— О, черт! — Алла на всякий случай стянула шарфом голову. — Она так старательно внушала себе недомогание, что чувствовала себя совершенно разбитой. У дивана валялись журналы с видами средиземноморского побережья, но Алле не хотелось даже смотреть на них. Она изо всех сил подавляла в себе ощущение совершающейся ошибки. Роковой ошибки, которую ещё можно исправить. Она приводила себе все новые и новые аргументы в пользу собственного невмешательства в происходящее. Но в голову упорно лезли неотвязные мысли: что с Полиной? С Глебом? Как буду я загорать у собственного бассейна в Ницце, зная, что на московском кладбище осталась могилка с обидно коротким интервалом в громоздких цифрах…

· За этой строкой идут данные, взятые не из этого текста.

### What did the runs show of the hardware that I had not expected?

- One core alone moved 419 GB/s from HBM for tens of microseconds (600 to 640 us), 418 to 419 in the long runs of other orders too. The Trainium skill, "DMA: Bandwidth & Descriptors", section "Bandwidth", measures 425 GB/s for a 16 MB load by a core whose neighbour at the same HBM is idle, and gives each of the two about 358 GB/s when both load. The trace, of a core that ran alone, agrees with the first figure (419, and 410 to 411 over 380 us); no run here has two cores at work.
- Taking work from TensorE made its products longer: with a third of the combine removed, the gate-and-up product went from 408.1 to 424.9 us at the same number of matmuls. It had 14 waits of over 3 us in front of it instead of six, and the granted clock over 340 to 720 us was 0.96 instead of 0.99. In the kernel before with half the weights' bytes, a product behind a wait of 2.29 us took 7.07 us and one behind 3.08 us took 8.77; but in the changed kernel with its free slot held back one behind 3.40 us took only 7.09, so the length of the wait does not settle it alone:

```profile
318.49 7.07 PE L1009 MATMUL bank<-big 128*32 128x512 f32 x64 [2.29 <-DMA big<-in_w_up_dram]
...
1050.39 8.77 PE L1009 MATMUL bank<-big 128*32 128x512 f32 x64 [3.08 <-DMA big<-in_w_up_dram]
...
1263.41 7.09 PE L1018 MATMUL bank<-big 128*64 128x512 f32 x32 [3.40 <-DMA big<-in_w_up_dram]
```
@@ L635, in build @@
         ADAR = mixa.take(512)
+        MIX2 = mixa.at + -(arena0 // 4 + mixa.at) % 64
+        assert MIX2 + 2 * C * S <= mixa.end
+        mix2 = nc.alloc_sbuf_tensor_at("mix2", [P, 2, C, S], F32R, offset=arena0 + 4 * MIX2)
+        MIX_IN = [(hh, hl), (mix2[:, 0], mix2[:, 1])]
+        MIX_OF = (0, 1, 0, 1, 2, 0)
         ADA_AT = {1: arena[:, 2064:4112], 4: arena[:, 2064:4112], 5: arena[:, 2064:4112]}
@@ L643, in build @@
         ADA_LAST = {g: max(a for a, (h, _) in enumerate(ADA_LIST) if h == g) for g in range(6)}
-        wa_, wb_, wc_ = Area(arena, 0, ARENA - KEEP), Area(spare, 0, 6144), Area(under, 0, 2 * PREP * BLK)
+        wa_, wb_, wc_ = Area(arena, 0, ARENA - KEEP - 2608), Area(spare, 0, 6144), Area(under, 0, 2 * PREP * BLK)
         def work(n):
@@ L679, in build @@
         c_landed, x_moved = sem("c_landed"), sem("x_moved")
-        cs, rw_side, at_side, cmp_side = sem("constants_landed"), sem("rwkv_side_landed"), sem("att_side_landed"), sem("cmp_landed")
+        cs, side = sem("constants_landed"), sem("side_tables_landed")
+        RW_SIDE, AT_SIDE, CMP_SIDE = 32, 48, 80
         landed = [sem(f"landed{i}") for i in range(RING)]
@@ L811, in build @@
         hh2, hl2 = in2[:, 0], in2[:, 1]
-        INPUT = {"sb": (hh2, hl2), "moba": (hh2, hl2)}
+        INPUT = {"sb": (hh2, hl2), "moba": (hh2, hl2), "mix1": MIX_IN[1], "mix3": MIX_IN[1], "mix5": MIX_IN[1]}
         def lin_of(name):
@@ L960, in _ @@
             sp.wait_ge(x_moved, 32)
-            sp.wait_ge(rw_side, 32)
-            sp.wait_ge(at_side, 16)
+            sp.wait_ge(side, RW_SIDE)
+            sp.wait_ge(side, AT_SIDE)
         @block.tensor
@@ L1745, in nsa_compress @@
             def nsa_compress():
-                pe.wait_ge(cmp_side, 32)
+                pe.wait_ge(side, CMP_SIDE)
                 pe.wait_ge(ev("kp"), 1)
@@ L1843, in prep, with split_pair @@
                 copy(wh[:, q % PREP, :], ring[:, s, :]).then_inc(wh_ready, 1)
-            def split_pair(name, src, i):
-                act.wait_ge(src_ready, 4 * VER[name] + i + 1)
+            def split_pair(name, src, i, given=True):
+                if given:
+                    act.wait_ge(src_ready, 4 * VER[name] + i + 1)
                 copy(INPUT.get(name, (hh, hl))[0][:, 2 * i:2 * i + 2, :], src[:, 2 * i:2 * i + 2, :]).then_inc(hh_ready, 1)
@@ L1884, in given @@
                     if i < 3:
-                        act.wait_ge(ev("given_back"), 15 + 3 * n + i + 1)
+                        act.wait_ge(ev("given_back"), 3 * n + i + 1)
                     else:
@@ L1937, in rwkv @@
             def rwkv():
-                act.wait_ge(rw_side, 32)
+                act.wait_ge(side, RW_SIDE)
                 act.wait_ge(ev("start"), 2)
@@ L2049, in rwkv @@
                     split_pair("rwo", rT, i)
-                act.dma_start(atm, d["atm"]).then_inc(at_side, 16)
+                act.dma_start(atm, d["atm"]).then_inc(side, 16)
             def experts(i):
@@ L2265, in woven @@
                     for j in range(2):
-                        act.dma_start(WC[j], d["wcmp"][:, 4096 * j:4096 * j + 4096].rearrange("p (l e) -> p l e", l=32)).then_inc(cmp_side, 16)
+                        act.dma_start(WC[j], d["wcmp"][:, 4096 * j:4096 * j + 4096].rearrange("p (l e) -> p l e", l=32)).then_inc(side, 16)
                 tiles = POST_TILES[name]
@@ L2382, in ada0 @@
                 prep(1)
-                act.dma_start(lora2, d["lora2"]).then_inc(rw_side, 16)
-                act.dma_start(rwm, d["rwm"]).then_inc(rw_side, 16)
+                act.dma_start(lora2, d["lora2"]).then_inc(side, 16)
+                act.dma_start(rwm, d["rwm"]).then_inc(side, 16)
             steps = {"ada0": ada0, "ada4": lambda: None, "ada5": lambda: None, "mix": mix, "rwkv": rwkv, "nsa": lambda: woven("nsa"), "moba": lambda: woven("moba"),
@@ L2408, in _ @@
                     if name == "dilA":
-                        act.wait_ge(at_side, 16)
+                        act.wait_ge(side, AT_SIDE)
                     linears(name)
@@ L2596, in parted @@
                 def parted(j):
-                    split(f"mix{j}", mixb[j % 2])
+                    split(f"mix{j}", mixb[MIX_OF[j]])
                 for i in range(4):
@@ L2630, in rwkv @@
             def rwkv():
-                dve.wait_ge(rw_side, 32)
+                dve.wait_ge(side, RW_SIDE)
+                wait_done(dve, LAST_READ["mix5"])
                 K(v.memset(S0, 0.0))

Алла застонала, почувствовав, как вгрызается в её мозг самая настоящая, без дураков, головная боль. Промелькнула жуткая мысль: это навсегда, от этого не будет избавления, потому что каждого ждет расплата…
Глава 13
Соня вторые сутки дежурила в отделении интенсивной терапии. Она обжилась, приучила себя дважды в день спускаться в буфет, ломящийся от разнообразной, невиданной ранее в больничных условиях снеди, дремать на обитом вишневым дерматином диванчике в закутке коридора. Здесь, рядом с дверями дамского туалета, на котором белела косая надпись мелом: «Леди, просьба не курить в сортире», стоял густой запах дыма. Некурящая Соня была до сих пор уверена, что не переносит сигаретный дым, и в подобных удушающих условиях немедленно скончается от приступа астмы. Но, оказалось, ни дым, ни сон на диване, ни прочие физические лишения, такие, как отсутствие возможности принять душ перед сном и переодеться в свежую пижаму, вымыть волосы персиковым шампунем, почитать любимую книгу — ничего не значат в сравнении с обрушившейся бедой. Хрупкая Соня оказалась семижильной.

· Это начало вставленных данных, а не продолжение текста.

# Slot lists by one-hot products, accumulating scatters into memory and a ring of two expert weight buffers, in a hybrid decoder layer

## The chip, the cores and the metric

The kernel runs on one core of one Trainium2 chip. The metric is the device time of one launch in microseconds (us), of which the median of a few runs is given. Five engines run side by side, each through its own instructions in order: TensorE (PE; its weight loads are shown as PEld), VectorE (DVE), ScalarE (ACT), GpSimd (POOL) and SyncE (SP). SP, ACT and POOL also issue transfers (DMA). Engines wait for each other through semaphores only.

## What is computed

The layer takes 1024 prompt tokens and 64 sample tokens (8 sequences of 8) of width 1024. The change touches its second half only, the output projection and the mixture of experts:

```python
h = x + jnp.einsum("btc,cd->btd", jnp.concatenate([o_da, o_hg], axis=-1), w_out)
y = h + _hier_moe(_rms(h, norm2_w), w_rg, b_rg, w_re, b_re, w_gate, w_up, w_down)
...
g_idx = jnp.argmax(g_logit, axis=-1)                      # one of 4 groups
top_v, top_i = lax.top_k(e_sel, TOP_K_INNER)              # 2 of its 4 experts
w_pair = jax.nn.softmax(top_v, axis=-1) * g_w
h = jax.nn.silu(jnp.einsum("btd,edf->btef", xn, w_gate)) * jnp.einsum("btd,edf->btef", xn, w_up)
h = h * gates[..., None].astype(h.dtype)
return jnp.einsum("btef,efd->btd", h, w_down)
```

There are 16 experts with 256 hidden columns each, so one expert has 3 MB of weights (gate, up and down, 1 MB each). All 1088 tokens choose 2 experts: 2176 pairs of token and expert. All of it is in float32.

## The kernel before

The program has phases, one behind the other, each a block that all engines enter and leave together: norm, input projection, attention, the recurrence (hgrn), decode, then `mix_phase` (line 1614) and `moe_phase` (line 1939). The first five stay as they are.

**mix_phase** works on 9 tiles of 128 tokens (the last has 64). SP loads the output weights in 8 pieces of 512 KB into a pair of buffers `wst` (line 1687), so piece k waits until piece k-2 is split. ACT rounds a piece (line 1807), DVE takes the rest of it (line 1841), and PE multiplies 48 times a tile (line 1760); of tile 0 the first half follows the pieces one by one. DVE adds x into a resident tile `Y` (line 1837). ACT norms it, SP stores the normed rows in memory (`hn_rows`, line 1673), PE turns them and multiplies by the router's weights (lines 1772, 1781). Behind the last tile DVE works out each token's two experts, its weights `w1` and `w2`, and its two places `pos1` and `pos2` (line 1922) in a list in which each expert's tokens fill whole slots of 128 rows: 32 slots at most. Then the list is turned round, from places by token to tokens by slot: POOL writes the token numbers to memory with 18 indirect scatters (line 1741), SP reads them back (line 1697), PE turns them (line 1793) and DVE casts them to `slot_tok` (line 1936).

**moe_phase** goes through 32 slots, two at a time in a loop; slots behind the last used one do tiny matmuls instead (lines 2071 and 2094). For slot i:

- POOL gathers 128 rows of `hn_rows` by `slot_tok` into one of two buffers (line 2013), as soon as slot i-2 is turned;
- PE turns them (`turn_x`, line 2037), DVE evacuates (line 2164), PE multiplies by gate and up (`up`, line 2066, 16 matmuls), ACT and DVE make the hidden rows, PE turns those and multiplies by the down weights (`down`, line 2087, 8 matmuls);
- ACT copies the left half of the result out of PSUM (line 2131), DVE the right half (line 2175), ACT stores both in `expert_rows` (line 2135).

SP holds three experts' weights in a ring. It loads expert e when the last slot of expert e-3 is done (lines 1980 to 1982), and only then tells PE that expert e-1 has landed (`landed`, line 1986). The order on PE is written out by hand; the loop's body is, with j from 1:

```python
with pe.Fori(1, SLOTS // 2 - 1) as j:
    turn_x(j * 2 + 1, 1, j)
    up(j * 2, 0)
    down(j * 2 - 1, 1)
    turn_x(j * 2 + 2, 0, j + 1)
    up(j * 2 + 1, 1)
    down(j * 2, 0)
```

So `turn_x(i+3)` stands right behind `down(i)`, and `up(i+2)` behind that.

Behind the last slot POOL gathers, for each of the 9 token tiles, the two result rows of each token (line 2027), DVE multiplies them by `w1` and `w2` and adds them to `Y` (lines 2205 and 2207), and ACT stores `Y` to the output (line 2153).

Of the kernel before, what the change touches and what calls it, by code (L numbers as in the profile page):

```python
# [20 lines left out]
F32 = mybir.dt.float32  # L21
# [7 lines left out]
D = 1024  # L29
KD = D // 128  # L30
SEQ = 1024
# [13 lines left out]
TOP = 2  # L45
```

Соня чувствовала себя маленькой девочкой, потерявшейся на вокзале чужого города и оказавшейся вдруг у заветной двери. Надо было долго-долго сидеть, глядя на матовое стекло с красным крестом, молиться кому-то, просить высшие силы о великом благоволении, и тогда двери распахнутся, в них появится человек — единственный в мире, самый родной, самый нужный.
Потеряв родителей в раннем детстве, она выросла в семье тети, не избалованная ни особой любовью, ни вниманием. Никто не мучал девочку, тем более не избивал — семья инженера-баллистика в составе супругов и сына тети от первого брака, проживала в атмосфере сухого, скудно-интеллигентского благополучия. Здесь было правильно, мирно и холодно. Ни всплесков раздражительности, злобы, ни душевного тепла. Из своего детства Соня вынесла закон скудости эмоций, якобы, составляющий неотъемлемый признак интеллигентности и убеждение в своей заурядности. После библиотечного института она попала в библиографический отдел Ленинской библиотеки и тихо просидела там три десятилетия. Не меняя ни рабочего места у окна, ни привычки кипятить по утрам воду для кофе, ни прически. Раз и навсегда подстригшись «под каре» и выбрав в качестве личной униформы темно-серые и светло-серые (в праздничном случае) костюмы, она постепенно седела, старела и умнела. Уж очень много книжек прочла за тридцатилетие Софья Матвеевна. По мере того, как увядал её физический «скафандр», душа расцветала богатым и нежным цветом. Удобрением этого редкого цветка послужила мировая классика. Соня, легко осваивающая языки, предпочитала знакомиться с авторами в подлиннике. Маркеса она прочла на испанском, Уайльда — по-английски, Моруа — по-французски.
Пару раз, до рубежа тридцатилетия, она увлекалась интересными мужчинами, и каждый из них принес боль разочарования. Классика и современность в области взаимоотношений мужчины и женщины находились в жестоком противоречии. Герои, способные уехать на Кавказ в результате возвышенных чувств, перевелись. А может, доставались другим, более ярким, манящим. Из-за Сони никто стреляться не собирался, и тем более, вызывать соперника на дуэль. Не было соперников, была тихая, преданная, нетребовательная женщина, готовая жертвовать собой за самую малость подаренных ей теплых чувств. Ну, а если кому-то нравится жертвовать, то мешать им не стоит.
У Сони уводили ценные книги, хорошие пластинки, занимали и не отдавали пятерку до зарплаты. Больше у Софьи Матвеевны взять было нечего, разве только жизнь. Но за её душой Мефистофель не являлся. Вероятно, для сил зла она тоже не представляла особого интереса.